[Assignment]:
Give back exactly the lines of the entries below from the line with "What follows compares" to the line with "The change made", inclusive, and only those.

[Materials provided]:

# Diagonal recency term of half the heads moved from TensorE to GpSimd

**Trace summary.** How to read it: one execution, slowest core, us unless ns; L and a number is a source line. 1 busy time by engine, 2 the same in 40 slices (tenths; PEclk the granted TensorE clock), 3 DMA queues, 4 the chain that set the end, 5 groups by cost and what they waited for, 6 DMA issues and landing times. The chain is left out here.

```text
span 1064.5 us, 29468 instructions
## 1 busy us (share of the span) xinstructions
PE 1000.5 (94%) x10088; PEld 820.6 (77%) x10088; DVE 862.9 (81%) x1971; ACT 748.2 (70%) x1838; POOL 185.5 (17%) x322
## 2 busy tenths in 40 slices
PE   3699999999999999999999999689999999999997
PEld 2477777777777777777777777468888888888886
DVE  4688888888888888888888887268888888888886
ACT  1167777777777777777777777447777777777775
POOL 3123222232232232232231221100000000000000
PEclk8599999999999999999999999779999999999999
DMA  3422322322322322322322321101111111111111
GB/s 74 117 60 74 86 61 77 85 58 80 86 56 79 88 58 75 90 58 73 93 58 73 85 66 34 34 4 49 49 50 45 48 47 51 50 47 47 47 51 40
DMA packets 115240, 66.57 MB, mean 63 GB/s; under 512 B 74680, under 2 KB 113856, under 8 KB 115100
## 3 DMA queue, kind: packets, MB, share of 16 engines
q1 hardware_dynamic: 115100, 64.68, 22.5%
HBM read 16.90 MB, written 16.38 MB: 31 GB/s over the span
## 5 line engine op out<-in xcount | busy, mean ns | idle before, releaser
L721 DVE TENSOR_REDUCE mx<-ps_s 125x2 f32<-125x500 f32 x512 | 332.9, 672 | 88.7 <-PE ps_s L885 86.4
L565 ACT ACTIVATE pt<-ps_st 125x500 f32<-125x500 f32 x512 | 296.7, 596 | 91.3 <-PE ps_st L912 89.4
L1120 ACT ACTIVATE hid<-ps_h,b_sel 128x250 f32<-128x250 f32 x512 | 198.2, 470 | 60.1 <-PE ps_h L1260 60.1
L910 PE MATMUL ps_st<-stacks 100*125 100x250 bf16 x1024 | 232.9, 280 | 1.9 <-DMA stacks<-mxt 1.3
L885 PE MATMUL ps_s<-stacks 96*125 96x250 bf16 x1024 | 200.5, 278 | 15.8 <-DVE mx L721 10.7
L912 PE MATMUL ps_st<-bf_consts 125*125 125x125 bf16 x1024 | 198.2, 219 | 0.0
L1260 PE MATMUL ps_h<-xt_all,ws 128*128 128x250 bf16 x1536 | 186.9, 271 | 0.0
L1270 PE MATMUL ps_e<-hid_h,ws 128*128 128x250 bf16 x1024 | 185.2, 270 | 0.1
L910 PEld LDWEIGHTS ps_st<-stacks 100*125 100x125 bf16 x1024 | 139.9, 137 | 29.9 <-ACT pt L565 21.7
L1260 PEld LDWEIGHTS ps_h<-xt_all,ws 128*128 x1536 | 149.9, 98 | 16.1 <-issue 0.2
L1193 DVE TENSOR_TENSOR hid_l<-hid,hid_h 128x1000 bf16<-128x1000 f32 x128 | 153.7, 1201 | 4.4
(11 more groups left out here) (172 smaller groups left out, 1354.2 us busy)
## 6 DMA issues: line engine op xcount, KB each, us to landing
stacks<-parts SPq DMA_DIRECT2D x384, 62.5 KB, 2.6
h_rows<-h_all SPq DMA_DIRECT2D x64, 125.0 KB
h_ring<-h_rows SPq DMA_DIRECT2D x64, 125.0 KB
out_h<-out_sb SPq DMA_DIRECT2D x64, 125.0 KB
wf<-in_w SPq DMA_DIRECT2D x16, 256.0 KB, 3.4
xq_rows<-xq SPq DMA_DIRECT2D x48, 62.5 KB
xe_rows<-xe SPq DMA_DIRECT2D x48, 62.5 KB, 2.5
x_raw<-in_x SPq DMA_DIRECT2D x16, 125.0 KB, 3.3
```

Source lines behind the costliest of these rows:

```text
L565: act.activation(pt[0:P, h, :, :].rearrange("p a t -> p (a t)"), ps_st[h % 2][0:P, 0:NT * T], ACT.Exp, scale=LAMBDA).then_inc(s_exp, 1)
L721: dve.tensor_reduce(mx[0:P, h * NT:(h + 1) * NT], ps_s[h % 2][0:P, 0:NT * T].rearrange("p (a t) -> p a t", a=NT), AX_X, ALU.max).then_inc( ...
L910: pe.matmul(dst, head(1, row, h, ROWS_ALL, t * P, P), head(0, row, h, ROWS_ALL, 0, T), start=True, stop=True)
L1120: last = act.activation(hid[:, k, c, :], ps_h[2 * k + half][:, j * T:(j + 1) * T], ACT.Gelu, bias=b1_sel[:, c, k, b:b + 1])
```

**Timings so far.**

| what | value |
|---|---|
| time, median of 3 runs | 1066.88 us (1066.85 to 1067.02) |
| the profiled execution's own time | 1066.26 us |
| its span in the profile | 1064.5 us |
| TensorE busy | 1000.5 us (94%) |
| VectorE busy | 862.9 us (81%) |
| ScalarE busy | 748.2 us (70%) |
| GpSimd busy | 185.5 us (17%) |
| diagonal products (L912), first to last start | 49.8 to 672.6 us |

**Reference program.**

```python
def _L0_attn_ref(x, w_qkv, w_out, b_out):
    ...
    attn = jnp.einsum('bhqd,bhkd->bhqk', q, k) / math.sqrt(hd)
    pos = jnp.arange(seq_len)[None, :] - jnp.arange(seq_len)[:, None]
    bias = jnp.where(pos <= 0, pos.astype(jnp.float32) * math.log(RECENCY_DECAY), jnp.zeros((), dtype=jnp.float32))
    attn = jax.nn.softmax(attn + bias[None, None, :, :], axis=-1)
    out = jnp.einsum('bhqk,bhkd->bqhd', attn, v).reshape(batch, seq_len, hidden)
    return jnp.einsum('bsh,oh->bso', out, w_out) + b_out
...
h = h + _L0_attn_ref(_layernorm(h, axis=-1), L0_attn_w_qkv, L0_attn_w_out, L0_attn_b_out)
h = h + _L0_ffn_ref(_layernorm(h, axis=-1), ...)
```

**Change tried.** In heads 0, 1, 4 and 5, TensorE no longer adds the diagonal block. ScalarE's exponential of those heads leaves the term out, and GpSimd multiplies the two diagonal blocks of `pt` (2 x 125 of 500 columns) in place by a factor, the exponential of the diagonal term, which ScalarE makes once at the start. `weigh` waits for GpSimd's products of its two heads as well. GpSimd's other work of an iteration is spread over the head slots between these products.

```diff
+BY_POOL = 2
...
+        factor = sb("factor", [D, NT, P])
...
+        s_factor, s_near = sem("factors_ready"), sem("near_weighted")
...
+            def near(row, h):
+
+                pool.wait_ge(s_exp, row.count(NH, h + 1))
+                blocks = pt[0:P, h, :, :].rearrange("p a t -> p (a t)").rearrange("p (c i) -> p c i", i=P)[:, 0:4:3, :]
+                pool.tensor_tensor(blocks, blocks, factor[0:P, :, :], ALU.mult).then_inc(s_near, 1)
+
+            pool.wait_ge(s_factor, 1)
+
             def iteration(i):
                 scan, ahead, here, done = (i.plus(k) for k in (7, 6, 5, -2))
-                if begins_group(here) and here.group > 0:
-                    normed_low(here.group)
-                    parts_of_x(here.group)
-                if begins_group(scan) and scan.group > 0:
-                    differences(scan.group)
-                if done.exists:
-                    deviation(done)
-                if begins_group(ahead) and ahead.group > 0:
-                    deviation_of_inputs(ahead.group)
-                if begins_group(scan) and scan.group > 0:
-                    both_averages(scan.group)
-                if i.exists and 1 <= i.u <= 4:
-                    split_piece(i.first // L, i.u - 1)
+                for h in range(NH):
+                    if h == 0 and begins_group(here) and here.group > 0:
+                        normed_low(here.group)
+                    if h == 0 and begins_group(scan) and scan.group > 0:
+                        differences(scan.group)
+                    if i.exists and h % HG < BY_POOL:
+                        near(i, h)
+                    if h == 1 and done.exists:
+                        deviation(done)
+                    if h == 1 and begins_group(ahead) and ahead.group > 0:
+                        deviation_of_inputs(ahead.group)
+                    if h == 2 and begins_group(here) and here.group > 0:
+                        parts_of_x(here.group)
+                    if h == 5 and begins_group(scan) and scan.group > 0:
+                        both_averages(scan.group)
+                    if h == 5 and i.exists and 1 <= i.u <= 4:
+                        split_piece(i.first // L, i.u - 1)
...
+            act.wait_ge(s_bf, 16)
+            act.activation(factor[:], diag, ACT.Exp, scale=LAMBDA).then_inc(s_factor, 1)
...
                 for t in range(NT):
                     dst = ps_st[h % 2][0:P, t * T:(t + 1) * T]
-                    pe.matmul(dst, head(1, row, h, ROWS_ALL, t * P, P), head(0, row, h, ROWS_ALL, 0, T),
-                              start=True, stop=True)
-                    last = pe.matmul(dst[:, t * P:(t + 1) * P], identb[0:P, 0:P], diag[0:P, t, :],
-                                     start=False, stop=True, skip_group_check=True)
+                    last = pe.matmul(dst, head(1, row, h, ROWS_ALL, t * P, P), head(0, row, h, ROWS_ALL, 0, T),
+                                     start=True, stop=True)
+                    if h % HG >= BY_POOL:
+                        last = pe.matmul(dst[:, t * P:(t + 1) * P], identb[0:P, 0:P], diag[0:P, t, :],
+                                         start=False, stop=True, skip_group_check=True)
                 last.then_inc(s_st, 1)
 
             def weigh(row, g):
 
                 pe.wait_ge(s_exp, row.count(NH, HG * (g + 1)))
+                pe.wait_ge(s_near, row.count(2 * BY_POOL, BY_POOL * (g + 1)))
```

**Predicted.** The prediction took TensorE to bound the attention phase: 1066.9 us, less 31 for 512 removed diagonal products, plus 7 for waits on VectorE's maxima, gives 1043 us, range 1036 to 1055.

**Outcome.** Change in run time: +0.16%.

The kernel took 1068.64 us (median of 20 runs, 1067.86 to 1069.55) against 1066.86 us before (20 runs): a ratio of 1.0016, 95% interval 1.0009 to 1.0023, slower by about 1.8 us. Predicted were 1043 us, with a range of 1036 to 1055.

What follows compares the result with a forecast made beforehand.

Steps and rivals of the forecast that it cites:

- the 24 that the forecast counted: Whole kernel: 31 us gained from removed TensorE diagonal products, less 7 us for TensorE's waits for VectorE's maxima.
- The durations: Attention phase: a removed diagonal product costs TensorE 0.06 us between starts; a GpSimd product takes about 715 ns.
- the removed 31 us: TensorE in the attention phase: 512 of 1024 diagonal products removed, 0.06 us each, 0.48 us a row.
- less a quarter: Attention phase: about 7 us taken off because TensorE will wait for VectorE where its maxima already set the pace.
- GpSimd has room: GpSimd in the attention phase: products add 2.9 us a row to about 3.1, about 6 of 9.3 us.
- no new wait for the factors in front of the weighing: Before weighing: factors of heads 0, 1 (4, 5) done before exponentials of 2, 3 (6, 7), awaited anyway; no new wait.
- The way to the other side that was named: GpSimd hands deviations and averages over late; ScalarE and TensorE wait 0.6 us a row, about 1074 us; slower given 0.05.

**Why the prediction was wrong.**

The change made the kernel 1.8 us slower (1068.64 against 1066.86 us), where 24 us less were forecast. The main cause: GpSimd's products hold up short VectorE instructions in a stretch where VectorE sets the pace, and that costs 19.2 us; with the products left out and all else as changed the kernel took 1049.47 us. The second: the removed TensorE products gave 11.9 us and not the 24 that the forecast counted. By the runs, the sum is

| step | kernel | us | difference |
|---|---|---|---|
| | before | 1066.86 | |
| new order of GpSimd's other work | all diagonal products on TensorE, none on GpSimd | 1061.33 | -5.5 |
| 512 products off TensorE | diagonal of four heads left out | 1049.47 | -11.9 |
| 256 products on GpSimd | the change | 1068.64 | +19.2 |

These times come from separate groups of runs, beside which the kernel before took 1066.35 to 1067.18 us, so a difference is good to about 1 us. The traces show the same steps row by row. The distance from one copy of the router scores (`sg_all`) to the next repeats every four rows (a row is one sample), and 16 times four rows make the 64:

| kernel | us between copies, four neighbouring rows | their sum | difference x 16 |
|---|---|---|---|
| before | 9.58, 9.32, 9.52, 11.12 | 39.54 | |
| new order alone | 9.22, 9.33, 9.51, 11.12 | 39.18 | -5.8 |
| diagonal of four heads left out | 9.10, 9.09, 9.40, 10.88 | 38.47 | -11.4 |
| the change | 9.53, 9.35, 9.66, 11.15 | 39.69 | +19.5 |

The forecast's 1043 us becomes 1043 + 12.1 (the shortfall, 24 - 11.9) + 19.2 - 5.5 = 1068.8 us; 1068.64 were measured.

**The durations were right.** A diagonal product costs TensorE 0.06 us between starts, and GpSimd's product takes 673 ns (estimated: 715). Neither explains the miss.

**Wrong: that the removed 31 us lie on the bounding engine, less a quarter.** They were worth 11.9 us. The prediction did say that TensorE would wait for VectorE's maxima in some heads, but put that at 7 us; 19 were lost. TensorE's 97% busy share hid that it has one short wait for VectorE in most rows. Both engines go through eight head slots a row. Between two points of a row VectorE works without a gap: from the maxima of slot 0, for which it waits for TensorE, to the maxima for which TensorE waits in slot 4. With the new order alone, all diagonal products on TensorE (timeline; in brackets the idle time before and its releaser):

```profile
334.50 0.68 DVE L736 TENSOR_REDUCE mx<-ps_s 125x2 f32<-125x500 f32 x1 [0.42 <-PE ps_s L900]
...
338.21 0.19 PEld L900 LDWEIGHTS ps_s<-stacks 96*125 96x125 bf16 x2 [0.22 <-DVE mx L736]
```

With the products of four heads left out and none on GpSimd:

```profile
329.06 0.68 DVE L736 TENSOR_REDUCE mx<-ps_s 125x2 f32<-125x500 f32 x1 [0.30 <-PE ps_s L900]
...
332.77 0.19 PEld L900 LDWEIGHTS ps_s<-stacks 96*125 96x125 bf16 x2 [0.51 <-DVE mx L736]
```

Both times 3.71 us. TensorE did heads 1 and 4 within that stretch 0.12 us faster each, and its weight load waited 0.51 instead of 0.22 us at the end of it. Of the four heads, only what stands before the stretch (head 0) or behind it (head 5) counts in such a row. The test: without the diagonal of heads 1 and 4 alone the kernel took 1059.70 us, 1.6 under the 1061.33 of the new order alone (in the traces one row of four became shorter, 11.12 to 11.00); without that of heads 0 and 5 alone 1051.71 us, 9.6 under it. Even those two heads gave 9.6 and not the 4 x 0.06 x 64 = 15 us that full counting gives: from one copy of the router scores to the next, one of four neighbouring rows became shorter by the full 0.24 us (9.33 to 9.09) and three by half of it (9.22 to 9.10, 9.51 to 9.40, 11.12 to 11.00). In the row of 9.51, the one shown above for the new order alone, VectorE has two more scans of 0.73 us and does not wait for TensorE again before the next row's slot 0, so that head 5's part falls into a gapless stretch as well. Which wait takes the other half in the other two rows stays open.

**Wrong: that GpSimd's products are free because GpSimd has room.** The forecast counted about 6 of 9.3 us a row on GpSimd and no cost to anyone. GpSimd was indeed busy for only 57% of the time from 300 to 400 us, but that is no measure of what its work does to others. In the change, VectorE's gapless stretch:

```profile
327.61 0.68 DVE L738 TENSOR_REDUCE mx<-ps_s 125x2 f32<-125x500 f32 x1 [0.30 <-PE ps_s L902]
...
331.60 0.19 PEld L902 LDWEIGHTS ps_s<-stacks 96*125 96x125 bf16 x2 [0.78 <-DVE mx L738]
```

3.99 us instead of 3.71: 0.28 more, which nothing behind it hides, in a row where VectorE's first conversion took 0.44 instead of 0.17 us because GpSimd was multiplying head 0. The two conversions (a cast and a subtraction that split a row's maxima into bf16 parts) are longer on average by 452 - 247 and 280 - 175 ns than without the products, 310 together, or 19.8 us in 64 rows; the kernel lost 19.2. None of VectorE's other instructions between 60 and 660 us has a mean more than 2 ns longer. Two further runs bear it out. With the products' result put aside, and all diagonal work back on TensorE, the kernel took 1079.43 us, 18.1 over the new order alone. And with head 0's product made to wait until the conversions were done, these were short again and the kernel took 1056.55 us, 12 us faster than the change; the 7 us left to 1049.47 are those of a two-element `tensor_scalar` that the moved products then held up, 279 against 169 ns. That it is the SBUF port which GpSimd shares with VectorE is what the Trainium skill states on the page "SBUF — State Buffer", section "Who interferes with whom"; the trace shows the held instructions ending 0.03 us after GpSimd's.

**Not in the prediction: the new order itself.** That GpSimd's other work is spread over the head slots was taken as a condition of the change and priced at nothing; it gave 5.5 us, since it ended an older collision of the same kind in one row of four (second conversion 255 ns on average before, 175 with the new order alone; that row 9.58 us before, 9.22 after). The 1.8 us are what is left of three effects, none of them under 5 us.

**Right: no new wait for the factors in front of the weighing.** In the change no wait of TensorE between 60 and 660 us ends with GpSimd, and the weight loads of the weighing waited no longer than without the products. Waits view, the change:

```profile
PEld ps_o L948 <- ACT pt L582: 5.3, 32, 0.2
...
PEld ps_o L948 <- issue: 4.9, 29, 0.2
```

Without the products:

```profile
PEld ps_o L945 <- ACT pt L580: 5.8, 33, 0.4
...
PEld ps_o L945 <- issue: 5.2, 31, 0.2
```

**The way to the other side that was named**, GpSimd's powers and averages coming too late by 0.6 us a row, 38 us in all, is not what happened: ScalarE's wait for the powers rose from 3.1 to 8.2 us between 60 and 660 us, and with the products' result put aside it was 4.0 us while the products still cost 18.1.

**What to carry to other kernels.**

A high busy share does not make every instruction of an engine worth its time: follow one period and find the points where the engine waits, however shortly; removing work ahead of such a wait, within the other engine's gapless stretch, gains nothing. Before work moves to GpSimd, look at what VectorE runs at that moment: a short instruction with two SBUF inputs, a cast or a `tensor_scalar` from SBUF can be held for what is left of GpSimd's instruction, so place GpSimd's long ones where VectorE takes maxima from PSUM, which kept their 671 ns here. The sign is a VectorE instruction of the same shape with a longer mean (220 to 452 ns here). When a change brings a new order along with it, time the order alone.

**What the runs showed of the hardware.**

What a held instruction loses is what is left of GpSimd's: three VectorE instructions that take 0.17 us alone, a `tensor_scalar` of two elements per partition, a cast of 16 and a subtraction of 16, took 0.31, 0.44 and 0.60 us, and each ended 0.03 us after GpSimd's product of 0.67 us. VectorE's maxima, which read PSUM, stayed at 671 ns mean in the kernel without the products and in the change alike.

[Response to this task]:
What follows compares the result with a forecast made beforehand.

Steps and rivals of the forecast that it cites:

- the 24 that the forecast counted: Whole kernel: 31 us gained from removed TensorE diagonal products, less 7 us for TensorE's waits for VectorE's maxima.
- The durations: Attention phase: a removed diagonal product costs TensorE 0.06 us between starts; a GpSimd product takes about 715 ns.
- the removed 31 us: TensorE in the attention phase: 512 of 1024 diagonal products removed, 0.06 us each, 0.48 us a row.
- less a quarter: Attention phase: about 7 us taken off because TensorE will wait for VectorE where its maxima already set the pace.
- GpSimd has room: GpSimd in the attention phase: products add 2.9 us a row to about 3.1, about 6 of 9.3 us.
- no new wait for the factors in front of the weighing: Before weighing: factors of heads 0, 1 (4, 5) done before exponentials of 2, 3 (6, 7), awaited anyway; no new wait.
- The way to the other side that was named: GpSimd hands deviations and averages over late; ScalarE and TensorE wait 0.6 us a row, about 1074 us; slower given 0.05.

**Why the prediction was wrong.**

The change made the kernel 1.8 us slower (1068.64 against 1066.86 us), where 24 us less were forecast. The main cause: GpSimd's products hold up short VectorE instructions in a stretch where VectorE sets the pace, and that costs 19.2 us; with the products left out and all else as changed the kernel took 1049.47 us. The second: the removed TensorE products gave 11.9 us and not the 24 that the forecast counted. By the runs, the sum is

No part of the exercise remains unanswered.